Iglesias hermanas, pueblos hermanos: la búsqueda de la unidad de los cristianos no es solamente una cuestión interna a las Iglesias. Es una condición imprescindible para la realización de una auténtica fraternidad universal, que se manifiesta en la justicia y en la solidaridad hacia todos. A nosotros cristianos se impone por tanto una reflexión seria: ¿qué mundo queremos que emerja después de esta terrible historia de enfrentamientos y contraposiciones? ¿Y qué aportación estamos preparados a ofrecer ahora para una humanidad más fraterna? Como creyentes no podemos hacer otra cosa que extraer las respuestas a tales preguntas en el Evangelio: en Jesús, que nos invita a ser misericordiosos y nunca violentos, perfecto como el Padre sin adecuarse al mundo (cfr Mt 5,48). Ayudémonos, queridos hermanos, a no ceder a la tentación de amordazar la novedad disruptiva del Evangelio con las seducciones del mundo y transformar al Padre de todos, que «hace salir su sol sobre malos y buenos, y llover sobre justos e injustos» (cfr v. 45), en el dios de las propias razones y de las propias naciones. Cristo es nuestra paz, aquel que encarnándose, muriendo y resucitando por todos ha derribado los muros de enemistad y de separación entre los hombres (cfr Ef 2,14). Partimos de Él, para comprender que ya no es el momento de regular las agendas eclesiales según las lógicas del poder y la conveniencia del mundo, sino según la audaz profecía de paz del Evangelio. Con humildad y mucha oración, pero también con valentía y parresía.

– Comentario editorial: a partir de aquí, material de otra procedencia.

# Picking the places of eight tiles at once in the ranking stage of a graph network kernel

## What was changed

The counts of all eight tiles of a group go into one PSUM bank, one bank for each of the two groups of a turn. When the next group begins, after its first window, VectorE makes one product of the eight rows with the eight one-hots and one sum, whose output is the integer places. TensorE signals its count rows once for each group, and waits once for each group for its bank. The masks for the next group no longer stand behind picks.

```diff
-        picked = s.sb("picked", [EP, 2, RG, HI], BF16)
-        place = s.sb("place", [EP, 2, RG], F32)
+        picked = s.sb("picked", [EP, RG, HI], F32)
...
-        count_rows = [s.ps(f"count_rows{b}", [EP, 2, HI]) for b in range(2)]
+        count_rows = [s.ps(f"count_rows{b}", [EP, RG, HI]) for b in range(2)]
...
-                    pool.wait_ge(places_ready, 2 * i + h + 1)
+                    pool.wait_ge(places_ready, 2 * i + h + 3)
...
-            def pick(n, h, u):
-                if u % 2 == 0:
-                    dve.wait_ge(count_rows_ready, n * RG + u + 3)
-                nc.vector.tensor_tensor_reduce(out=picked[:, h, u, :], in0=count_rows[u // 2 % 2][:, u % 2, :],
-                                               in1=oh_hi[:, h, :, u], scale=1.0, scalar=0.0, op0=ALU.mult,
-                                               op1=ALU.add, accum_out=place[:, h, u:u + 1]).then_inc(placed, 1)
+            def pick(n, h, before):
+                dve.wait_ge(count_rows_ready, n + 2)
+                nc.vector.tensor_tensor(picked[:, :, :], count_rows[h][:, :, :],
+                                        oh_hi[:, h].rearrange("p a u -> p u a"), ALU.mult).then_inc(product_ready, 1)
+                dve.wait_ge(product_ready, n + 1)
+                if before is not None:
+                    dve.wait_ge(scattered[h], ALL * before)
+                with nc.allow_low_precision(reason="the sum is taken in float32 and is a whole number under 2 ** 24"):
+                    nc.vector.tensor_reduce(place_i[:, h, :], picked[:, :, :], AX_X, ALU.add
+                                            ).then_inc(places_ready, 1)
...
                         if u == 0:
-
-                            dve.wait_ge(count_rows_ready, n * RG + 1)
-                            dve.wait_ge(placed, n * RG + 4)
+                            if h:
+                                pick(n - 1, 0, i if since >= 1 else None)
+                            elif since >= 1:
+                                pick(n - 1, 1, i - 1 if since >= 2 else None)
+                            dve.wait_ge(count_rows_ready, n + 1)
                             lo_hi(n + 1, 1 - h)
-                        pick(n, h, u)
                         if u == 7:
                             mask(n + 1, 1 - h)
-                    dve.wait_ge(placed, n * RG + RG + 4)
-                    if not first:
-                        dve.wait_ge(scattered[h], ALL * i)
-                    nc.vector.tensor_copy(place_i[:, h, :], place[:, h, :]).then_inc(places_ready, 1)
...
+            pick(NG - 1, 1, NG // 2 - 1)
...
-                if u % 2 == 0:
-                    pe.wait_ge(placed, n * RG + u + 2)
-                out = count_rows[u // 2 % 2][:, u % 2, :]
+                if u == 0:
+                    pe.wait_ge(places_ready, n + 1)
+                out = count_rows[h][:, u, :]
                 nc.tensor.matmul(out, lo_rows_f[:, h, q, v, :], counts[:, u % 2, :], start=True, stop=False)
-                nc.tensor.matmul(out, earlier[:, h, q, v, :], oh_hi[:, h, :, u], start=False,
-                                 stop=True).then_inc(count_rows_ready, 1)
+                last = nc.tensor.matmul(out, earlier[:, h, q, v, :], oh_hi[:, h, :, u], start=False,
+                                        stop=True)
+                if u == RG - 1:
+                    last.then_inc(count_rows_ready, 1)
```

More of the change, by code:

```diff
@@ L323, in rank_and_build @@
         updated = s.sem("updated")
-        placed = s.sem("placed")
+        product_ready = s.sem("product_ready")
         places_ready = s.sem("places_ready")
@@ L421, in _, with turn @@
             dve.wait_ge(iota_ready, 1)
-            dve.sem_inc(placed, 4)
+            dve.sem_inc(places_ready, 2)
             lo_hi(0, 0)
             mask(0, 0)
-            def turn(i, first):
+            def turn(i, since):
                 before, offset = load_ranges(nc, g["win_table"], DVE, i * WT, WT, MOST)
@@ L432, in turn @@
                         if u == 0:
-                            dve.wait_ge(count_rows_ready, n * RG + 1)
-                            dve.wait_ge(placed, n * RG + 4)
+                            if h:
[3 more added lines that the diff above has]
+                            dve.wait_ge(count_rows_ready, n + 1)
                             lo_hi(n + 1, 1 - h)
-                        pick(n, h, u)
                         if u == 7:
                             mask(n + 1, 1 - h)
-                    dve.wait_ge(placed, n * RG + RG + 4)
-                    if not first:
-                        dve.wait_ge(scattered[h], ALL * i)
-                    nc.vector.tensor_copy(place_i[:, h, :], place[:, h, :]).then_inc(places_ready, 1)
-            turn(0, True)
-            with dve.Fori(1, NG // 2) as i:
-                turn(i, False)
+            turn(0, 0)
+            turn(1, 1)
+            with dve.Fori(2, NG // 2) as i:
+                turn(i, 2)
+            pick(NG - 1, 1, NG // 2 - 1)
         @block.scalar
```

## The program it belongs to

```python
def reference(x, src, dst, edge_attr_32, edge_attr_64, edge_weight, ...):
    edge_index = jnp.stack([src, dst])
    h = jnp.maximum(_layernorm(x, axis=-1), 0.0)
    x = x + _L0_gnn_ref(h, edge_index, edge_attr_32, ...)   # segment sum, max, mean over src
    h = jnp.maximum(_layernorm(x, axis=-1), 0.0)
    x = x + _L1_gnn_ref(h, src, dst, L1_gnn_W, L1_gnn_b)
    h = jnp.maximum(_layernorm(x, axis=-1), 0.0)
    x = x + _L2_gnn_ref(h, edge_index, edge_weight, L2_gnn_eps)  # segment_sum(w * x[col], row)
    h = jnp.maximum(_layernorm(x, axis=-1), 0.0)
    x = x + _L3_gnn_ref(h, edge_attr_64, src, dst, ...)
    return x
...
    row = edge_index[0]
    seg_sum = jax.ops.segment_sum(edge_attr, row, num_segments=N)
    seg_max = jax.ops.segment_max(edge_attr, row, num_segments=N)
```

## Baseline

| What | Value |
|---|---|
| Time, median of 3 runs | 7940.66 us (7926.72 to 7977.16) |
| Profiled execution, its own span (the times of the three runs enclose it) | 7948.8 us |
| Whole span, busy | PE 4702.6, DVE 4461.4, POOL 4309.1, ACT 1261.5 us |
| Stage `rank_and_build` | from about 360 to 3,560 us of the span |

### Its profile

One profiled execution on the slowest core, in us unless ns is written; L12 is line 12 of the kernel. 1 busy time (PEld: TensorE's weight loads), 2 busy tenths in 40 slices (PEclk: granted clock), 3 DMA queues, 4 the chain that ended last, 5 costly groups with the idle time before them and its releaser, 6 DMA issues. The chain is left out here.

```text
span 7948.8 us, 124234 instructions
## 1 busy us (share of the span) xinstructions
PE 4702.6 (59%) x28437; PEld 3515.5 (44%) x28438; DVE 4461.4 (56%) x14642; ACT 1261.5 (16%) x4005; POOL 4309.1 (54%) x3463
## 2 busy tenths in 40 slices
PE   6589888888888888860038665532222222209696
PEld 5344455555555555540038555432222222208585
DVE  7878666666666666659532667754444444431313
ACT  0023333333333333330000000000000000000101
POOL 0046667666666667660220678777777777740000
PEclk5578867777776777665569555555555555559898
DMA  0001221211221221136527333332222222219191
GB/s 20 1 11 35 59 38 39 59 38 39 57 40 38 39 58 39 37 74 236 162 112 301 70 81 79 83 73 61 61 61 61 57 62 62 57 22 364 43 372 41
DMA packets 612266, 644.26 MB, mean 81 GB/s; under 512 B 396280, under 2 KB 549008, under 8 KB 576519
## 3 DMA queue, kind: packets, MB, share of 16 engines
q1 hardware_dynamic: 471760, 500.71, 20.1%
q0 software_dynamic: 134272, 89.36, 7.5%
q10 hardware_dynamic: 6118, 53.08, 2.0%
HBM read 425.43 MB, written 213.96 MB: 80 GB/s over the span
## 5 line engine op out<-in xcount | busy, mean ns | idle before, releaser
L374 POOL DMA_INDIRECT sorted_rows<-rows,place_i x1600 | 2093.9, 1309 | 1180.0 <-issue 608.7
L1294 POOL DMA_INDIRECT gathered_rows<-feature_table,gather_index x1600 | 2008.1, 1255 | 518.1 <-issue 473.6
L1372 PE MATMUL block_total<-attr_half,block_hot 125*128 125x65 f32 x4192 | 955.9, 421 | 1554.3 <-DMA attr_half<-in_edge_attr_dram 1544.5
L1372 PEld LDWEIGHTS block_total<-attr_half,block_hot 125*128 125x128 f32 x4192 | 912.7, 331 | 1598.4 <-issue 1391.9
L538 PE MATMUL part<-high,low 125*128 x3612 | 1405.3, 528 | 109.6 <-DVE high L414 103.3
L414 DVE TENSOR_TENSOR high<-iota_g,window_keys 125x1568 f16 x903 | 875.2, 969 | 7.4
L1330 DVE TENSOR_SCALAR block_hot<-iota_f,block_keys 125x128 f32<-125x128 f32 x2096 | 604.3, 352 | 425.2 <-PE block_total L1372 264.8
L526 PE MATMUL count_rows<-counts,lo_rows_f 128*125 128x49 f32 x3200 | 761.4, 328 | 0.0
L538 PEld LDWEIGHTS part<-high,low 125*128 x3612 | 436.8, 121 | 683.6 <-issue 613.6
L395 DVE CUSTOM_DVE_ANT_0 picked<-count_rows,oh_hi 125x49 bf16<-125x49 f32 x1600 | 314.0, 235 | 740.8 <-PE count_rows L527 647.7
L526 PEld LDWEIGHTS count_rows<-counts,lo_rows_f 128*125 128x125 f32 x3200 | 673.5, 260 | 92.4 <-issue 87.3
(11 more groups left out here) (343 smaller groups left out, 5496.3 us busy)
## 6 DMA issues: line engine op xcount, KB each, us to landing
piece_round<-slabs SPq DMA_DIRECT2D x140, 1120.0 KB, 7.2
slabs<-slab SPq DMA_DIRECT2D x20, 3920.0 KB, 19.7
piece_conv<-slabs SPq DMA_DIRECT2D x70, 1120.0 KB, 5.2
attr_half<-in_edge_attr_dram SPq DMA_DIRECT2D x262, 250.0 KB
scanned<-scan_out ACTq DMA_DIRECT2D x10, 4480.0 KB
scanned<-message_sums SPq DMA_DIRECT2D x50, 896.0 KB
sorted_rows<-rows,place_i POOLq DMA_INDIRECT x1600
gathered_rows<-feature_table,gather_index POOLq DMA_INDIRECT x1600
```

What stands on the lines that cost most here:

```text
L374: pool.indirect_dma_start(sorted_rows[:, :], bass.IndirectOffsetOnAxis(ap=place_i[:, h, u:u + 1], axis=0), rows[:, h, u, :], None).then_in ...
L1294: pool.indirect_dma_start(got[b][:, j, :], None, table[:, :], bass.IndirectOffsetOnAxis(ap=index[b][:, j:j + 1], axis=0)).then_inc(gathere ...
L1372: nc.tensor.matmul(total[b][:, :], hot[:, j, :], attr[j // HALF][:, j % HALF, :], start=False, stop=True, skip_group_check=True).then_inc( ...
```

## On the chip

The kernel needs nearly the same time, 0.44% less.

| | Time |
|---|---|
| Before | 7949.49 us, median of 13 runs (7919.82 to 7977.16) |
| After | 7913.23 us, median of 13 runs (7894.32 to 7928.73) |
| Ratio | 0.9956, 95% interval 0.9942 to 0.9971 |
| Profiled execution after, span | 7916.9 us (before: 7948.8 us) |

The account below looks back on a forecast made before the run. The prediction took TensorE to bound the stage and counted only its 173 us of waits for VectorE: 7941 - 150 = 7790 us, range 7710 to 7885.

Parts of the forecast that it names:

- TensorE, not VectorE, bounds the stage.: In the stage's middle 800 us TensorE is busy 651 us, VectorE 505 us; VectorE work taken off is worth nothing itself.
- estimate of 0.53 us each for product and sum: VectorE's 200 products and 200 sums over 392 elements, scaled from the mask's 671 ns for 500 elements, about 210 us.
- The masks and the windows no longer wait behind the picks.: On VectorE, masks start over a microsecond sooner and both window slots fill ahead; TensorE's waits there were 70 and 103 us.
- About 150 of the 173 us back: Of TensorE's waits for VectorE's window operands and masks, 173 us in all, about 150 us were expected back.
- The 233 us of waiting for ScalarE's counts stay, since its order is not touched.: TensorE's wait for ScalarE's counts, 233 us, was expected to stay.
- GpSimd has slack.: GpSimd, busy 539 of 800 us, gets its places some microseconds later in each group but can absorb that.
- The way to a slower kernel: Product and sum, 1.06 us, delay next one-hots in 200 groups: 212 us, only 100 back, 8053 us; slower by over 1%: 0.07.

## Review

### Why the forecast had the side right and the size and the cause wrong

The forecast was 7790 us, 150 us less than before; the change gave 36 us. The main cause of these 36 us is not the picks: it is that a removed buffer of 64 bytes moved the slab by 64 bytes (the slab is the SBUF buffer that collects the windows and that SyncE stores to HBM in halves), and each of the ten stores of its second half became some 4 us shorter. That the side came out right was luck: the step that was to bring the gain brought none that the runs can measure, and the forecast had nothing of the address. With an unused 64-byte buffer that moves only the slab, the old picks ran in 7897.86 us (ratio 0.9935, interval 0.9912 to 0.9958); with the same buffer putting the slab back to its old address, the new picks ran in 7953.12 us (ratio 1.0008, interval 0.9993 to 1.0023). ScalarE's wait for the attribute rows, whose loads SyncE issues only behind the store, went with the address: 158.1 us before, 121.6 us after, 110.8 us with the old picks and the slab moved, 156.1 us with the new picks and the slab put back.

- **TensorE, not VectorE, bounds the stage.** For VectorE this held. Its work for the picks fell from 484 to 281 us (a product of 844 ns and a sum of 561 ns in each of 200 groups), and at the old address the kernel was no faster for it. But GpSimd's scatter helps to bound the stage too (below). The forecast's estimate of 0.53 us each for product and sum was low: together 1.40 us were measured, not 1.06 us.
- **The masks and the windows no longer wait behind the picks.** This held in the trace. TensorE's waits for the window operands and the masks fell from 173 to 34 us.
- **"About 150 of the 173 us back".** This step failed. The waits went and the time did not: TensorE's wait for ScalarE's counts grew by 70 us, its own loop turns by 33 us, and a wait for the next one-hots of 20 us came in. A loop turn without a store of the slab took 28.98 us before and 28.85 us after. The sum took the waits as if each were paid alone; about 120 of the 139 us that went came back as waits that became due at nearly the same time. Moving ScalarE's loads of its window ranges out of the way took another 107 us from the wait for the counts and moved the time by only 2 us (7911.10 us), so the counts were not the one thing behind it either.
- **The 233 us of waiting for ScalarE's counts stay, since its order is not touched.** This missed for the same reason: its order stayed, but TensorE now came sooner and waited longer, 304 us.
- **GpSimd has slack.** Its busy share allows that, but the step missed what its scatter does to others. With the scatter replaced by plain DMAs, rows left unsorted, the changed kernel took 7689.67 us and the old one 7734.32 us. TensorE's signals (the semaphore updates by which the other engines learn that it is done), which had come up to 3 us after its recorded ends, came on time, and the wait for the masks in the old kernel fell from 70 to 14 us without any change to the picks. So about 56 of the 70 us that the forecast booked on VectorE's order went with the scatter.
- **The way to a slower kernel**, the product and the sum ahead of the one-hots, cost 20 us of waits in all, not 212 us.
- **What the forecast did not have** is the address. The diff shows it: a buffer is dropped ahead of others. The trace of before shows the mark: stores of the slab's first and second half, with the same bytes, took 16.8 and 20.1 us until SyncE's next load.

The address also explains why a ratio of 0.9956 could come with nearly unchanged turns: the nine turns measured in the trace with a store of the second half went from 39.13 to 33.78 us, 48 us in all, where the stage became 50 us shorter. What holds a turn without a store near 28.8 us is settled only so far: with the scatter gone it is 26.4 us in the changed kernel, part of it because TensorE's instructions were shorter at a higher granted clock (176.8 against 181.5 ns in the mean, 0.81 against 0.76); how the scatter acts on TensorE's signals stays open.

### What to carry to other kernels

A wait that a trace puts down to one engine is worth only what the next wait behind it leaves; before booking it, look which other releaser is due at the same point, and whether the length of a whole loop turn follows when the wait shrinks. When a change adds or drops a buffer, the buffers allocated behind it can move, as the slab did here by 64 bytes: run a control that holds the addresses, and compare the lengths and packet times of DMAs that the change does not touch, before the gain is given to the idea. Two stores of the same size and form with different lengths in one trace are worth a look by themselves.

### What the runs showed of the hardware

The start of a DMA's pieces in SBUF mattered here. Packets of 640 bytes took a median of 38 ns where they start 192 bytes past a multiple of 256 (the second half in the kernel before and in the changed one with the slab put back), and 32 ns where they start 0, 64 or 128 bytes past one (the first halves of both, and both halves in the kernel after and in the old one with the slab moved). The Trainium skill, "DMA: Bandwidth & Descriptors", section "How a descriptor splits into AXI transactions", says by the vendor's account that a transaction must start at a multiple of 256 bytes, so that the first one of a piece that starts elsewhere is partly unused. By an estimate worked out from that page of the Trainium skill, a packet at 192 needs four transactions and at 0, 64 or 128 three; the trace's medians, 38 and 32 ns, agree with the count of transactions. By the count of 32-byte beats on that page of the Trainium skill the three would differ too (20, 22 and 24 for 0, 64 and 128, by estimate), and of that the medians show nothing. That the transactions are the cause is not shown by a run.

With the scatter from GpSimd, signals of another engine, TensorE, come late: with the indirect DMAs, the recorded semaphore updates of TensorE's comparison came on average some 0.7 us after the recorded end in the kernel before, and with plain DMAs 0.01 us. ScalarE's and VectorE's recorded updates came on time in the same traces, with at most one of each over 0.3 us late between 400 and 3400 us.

Un signo de esperanza, en el camino hacia el restablecimiento de la plena comunión, viene de la reunión del Comité de coordinación de la Comisión mixta internacional para el diálogo teológico entre la Iglesia católica y la Iglesia ortodoxa que, después de una interrupción de dos años debido a la pandemia, tuvo lugar el pasado mes de mayo. A través de usted, querida eminencia, en cuanto co-presidente ortodoxo de la Comisión, deseo dar las gracias a su eminencia Eugenios, arzobispo de Creta, y a su eminencia Prodromos, Metropolita de Rethymno, por la generosa y fraterna hospitalidad ofrecida a los miembros del Comité. Deseo que el diálogo teológico progrese promoviendo una mentalidad nueva que, consciente de los errores del pasado, nos lleva a mirar cada vez más juntos al presente y al futuro, sin dejarnos atrapar por los prejuicios de otras épocas. No nos conformemos con una “diplomacia eclesiástica” para quedarnos amablemente en nuestras propias ideas, sino caminemos juntos como hermanos: oremos unos por otros, trabajemos unos con otros, apoyémonos mutuamente mirando a Jesús y su Evangelio. Este es el camino para que la novedad de Dios no sea rehén de la conducta del hombre viejo (cfr Ef 4,22-24).
Queridos miembros de la delegación, los santos hermanos Pedro y Andrés intercedan por nosotros y obtengan la bendición de Dios, Padre bueno, sobre nuestro camino y sobre el mundo entero. Yo os doy las gracias de corazón y os pido, por favor, que no os olvidéis de rezar por mí y por mi ministerio.